Difference-Based Deep Learning Framework for Stress Predictions in Heterogeneous Media
This work addresses a domain-specific challenge in engineering design and analysis by providing a more efficient alternative to Finite Element Analysis for stress prediction in composite materials, though it appears incremental as it builds on existing deep learning approaches.
The paper tackles the computationally expensive problem of predicting stress distributions in heterogeneous media like composite materials by introducing a novel Difference-based Neural Network (DiNN) framework that focuses on differences in stress distribution between samples, resulting in significantly enhanced accuracy, especially for models with random volume fraction and high stress concentrations.

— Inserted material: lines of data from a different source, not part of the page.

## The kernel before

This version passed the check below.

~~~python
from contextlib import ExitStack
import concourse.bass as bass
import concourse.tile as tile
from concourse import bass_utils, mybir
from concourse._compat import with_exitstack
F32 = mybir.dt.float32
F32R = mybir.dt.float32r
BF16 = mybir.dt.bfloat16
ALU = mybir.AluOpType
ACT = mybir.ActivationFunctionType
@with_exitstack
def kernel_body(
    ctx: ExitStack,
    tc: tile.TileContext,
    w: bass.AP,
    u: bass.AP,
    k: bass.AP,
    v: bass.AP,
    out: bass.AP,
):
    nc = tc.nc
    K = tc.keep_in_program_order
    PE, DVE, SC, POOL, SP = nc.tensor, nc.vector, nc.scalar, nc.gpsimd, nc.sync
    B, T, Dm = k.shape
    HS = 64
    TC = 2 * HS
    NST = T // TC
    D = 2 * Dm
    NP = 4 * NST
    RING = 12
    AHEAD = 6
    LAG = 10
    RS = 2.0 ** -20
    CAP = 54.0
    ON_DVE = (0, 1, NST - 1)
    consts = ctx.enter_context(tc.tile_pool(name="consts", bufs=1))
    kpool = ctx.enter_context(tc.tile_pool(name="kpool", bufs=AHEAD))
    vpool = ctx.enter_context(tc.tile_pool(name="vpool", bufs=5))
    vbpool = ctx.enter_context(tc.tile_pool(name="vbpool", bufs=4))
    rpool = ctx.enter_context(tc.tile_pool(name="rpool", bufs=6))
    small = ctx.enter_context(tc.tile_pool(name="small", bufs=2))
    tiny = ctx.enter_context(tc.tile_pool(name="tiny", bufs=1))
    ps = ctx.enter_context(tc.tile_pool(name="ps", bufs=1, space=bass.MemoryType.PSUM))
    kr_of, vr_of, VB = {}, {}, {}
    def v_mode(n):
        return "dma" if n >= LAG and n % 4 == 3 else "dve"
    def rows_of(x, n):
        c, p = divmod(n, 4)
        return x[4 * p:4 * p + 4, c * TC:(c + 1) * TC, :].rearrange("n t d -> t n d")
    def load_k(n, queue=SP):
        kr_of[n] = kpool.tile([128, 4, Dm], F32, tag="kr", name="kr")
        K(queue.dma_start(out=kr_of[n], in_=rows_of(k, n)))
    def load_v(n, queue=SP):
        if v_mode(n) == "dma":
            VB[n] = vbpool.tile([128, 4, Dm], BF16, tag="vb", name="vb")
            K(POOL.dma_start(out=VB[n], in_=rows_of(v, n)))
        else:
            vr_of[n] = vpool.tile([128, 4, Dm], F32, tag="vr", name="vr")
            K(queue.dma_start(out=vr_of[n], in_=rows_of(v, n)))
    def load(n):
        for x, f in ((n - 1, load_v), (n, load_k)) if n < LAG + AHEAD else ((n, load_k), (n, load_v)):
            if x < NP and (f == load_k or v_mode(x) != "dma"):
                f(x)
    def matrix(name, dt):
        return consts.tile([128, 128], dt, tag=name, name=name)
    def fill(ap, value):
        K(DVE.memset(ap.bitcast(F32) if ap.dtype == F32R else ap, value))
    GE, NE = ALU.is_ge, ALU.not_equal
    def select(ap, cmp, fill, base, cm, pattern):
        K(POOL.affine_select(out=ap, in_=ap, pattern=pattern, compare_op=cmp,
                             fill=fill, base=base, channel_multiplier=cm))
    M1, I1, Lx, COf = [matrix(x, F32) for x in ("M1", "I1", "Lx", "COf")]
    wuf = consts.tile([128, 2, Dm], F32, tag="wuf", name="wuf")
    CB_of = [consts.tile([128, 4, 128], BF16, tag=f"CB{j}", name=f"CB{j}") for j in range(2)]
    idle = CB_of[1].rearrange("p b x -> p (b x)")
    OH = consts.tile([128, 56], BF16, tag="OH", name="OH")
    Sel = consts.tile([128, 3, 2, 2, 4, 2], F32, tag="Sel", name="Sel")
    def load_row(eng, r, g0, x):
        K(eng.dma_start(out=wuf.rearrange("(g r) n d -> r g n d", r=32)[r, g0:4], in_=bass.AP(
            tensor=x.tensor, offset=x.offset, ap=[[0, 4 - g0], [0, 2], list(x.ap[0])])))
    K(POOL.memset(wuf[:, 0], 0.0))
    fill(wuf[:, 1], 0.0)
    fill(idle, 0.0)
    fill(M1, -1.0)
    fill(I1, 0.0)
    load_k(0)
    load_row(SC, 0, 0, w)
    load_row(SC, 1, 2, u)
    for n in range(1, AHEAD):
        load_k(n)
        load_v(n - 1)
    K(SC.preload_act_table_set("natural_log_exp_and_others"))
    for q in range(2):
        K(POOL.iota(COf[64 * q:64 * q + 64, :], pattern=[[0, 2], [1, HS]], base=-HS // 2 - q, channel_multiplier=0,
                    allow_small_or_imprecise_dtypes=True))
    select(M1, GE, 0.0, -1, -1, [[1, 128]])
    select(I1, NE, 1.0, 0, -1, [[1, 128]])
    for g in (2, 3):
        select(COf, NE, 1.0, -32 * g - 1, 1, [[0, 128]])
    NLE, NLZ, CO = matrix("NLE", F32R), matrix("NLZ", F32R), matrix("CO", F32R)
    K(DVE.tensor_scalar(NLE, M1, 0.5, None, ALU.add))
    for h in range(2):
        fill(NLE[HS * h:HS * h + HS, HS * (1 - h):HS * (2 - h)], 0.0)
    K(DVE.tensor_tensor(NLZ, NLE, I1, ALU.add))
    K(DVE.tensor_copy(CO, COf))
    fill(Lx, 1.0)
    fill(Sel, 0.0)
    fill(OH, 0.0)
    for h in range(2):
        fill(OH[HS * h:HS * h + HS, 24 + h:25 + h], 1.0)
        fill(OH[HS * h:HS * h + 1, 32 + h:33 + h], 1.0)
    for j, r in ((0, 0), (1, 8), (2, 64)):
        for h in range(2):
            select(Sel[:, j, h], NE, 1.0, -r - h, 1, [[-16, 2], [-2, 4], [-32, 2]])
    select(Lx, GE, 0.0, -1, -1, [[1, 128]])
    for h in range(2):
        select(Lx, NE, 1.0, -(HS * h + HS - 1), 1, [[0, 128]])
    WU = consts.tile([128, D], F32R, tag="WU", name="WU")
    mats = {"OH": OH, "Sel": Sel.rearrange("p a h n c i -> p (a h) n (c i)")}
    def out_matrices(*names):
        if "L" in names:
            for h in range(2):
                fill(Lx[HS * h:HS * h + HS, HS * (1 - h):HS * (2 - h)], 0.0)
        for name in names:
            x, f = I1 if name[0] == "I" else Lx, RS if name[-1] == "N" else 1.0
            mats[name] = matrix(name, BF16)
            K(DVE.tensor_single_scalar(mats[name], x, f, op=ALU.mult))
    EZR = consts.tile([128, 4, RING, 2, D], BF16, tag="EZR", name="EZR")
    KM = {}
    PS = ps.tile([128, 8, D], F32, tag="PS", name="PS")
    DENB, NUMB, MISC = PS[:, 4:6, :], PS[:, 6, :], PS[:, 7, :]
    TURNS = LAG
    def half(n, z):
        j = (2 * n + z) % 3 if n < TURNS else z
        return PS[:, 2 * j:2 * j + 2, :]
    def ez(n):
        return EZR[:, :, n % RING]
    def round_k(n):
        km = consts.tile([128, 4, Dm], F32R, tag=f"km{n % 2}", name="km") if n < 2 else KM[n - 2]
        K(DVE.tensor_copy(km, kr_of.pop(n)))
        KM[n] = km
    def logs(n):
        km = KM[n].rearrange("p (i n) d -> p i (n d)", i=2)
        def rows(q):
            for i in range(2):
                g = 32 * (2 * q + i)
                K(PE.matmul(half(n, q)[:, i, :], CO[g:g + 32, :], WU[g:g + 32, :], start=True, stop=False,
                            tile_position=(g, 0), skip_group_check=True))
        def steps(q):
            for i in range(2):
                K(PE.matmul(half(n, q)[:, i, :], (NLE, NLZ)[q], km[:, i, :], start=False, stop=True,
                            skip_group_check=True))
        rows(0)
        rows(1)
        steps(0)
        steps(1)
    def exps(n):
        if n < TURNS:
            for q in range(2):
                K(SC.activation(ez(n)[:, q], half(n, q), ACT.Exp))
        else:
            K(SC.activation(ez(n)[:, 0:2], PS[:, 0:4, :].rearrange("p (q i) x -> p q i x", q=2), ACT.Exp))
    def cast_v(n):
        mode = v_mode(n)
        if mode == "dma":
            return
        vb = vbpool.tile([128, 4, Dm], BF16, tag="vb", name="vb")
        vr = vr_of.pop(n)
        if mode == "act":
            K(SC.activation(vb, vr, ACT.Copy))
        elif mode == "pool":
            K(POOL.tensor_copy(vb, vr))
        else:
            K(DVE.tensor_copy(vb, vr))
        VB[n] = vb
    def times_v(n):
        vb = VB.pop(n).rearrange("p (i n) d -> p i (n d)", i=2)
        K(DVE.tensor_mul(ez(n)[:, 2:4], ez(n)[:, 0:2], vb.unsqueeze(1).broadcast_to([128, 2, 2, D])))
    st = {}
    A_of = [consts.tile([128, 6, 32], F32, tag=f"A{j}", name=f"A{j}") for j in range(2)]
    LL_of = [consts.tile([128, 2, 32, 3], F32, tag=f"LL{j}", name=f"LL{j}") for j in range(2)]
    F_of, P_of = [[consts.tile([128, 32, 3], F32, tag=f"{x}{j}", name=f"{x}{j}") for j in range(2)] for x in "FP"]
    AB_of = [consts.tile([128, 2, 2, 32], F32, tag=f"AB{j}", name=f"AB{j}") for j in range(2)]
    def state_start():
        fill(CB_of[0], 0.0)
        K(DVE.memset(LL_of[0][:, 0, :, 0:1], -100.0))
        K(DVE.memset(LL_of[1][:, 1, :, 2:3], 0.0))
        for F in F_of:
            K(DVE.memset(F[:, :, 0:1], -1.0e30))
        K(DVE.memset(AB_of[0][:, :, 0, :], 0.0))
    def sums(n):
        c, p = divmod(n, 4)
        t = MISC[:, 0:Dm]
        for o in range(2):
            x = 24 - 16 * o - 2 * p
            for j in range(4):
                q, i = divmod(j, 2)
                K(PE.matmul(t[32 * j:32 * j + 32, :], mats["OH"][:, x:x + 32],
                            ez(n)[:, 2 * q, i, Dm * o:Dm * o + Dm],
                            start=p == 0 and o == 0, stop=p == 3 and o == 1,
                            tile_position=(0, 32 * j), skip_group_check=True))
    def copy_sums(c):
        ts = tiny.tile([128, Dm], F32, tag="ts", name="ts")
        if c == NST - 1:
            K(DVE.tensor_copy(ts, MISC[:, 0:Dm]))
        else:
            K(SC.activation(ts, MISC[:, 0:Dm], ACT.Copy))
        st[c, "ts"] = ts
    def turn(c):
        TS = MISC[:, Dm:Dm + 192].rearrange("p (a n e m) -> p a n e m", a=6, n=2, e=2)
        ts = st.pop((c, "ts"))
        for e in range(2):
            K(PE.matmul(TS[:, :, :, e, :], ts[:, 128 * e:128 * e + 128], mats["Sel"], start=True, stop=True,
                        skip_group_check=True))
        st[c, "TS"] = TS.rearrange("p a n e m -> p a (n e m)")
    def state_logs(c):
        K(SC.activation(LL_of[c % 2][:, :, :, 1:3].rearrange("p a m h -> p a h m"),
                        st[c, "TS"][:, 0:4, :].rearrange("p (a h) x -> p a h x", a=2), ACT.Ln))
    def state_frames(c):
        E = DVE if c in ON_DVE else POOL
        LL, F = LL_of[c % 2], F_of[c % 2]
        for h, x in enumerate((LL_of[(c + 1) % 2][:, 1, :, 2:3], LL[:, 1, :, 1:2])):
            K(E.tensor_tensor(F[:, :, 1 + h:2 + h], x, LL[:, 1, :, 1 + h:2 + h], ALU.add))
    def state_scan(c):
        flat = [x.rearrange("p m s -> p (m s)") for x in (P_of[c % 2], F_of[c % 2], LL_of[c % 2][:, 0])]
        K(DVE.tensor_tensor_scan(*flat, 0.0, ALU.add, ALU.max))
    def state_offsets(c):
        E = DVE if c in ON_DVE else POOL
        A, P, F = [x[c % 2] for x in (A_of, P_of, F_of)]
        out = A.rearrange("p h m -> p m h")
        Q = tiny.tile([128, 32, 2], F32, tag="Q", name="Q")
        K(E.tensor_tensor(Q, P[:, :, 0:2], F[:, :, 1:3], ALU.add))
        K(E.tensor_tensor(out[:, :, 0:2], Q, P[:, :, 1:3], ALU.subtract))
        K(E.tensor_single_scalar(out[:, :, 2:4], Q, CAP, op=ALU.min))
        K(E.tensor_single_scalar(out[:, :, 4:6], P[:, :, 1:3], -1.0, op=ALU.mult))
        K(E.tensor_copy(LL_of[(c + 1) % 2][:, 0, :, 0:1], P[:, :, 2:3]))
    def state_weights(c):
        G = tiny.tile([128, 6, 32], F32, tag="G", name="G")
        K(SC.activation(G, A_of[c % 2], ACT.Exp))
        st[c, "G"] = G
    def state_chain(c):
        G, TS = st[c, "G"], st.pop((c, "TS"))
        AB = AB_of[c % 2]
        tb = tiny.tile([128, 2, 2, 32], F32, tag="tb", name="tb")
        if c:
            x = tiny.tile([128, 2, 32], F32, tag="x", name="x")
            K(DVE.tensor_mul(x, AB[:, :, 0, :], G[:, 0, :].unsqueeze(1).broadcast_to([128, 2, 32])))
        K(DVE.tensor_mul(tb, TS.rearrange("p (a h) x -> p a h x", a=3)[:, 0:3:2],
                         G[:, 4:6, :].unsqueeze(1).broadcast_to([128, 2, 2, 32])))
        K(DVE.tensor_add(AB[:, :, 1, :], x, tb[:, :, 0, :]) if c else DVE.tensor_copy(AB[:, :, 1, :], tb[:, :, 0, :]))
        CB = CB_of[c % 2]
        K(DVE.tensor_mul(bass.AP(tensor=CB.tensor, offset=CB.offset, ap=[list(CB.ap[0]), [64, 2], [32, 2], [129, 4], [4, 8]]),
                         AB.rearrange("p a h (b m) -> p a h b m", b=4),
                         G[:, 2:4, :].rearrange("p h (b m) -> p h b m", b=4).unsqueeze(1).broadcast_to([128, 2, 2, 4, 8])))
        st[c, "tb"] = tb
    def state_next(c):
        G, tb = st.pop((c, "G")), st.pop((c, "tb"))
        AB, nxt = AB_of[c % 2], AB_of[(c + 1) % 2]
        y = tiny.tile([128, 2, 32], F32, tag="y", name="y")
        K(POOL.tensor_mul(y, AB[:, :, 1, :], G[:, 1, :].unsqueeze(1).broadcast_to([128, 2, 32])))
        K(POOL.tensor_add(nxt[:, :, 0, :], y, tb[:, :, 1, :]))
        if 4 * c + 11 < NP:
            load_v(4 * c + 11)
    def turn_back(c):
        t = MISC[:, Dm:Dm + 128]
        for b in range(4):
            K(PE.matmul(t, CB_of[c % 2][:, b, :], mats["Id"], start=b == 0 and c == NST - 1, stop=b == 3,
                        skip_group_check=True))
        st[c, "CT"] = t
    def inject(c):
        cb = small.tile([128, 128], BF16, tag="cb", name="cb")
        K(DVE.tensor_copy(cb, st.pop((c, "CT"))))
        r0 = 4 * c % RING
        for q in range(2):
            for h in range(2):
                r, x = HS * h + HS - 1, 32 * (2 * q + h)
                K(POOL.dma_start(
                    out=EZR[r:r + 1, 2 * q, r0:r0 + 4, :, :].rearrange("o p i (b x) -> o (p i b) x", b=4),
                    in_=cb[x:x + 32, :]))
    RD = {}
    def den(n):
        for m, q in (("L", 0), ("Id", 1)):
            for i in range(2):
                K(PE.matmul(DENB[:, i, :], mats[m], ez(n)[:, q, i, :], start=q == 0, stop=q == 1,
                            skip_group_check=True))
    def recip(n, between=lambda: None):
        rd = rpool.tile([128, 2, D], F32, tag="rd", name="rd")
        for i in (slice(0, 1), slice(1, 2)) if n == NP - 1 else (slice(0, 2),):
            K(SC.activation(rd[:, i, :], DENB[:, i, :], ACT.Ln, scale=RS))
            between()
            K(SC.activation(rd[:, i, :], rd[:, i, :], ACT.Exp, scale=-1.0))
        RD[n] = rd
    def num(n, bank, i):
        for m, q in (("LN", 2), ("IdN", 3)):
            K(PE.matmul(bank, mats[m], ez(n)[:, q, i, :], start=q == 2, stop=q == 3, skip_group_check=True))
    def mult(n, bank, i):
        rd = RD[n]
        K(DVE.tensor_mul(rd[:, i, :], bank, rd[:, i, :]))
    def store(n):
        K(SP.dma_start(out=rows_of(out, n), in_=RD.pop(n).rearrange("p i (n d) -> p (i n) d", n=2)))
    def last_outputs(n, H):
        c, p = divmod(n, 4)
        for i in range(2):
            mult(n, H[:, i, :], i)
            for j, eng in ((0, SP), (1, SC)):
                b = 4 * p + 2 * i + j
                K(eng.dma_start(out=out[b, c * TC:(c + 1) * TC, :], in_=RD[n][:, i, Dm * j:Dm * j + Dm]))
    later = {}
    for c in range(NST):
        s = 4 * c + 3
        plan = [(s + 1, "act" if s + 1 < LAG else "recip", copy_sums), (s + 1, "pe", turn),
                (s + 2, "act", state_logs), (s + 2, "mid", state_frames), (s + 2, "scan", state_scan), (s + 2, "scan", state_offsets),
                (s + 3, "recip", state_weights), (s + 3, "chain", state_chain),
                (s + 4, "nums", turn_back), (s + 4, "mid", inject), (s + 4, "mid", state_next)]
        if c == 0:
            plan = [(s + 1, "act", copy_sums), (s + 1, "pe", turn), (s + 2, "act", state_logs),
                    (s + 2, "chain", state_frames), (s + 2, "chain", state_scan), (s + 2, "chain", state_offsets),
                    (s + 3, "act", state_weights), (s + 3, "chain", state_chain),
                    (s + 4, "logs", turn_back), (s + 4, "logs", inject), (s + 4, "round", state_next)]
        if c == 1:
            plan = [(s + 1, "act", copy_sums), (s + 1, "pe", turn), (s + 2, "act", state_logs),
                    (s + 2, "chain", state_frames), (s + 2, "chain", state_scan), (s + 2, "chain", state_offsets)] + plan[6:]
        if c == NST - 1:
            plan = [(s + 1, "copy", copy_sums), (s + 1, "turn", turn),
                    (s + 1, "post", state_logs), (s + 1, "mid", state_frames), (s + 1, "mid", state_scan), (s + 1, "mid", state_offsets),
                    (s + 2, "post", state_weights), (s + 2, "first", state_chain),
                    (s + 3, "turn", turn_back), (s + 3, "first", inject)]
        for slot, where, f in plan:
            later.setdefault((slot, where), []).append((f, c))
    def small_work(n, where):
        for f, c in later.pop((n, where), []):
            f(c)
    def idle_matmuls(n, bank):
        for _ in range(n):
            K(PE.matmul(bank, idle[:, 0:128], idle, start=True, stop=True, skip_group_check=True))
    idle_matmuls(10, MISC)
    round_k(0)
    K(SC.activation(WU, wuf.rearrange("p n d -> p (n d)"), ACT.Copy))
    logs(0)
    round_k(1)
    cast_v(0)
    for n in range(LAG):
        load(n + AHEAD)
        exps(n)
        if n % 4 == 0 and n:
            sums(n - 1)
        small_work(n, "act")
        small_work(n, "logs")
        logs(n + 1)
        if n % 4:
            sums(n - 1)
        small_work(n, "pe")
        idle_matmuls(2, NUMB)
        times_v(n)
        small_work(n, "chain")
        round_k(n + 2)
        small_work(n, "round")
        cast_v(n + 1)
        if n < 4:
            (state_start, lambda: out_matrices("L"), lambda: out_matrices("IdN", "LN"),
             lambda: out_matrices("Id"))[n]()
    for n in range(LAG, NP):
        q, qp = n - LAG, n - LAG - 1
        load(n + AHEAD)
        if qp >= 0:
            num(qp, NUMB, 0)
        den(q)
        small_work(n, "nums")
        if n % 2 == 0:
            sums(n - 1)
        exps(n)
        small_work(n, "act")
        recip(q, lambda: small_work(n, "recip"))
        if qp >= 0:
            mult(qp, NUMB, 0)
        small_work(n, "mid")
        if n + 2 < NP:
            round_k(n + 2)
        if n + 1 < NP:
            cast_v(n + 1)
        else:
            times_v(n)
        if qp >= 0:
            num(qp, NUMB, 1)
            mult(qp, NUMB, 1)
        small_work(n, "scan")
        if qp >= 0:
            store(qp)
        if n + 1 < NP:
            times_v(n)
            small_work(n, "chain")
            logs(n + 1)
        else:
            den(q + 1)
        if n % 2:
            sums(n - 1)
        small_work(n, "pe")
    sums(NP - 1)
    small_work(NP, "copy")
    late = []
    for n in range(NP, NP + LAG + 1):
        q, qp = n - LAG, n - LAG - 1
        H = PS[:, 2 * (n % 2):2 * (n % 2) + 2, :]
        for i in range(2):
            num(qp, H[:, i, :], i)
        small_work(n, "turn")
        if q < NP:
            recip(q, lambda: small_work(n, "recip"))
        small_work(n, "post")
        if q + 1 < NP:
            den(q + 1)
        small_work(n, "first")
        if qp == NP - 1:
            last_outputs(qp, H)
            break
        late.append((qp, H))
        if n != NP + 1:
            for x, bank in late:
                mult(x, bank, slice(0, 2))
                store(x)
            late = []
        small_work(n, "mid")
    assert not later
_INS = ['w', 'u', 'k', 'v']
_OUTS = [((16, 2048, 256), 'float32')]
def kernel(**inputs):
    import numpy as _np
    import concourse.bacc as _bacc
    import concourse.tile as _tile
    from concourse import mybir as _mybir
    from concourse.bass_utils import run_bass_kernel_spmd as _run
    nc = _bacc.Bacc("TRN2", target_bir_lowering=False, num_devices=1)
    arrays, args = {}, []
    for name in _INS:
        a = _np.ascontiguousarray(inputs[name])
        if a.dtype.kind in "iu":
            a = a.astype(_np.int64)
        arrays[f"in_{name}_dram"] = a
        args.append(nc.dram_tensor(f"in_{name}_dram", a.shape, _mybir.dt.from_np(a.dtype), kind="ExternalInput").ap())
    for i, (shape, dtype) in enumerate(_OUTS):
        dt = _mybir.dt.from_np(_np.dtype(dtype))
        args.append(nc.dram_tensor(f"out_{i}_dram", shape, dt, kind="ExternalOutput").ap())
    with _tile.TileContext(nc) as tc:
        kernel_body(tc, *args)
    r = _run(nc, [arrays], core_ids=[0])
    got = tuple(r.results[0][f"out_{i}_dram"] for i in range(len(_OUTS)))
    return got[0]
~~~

Stress analysis of heterogeneous media, like composite materials, using Finite Element Analysis (FEA) has become commonplace in design and analysis. However, determining stress distributions in heterogeneous media using FEA can be computationally expensive in situations like optimization and multi-scaling. To address this, we utilize Deep Learning for developing a set of novel Difference-based Neural Network (DiNN) frameworks based on engineering and statistics knowledge to determine stress distribution in heterogeneous media, for the first time, with special focus on discontinuous domains that manifest high stress concentrations. The novelty of our approach is that instead of directly using several FEA model geometries and stresses as inputs for training a Neural Network, as typically done previously, we focus on highlighting the differences in stress distribution between different input samples for improving the accuracy of prediction in heterogeneous media. We evaluate the performance of DiNN frameworks by considering different types of geometric models that are commonly used in the analysis of composite materials, including volume fraction and spatial randomness. Results show that the DiNN structures significantly enhance the accuracy of stress prediction compared to existing structures, especially for composite models with random volume fraction when localized high stress concentrations are present.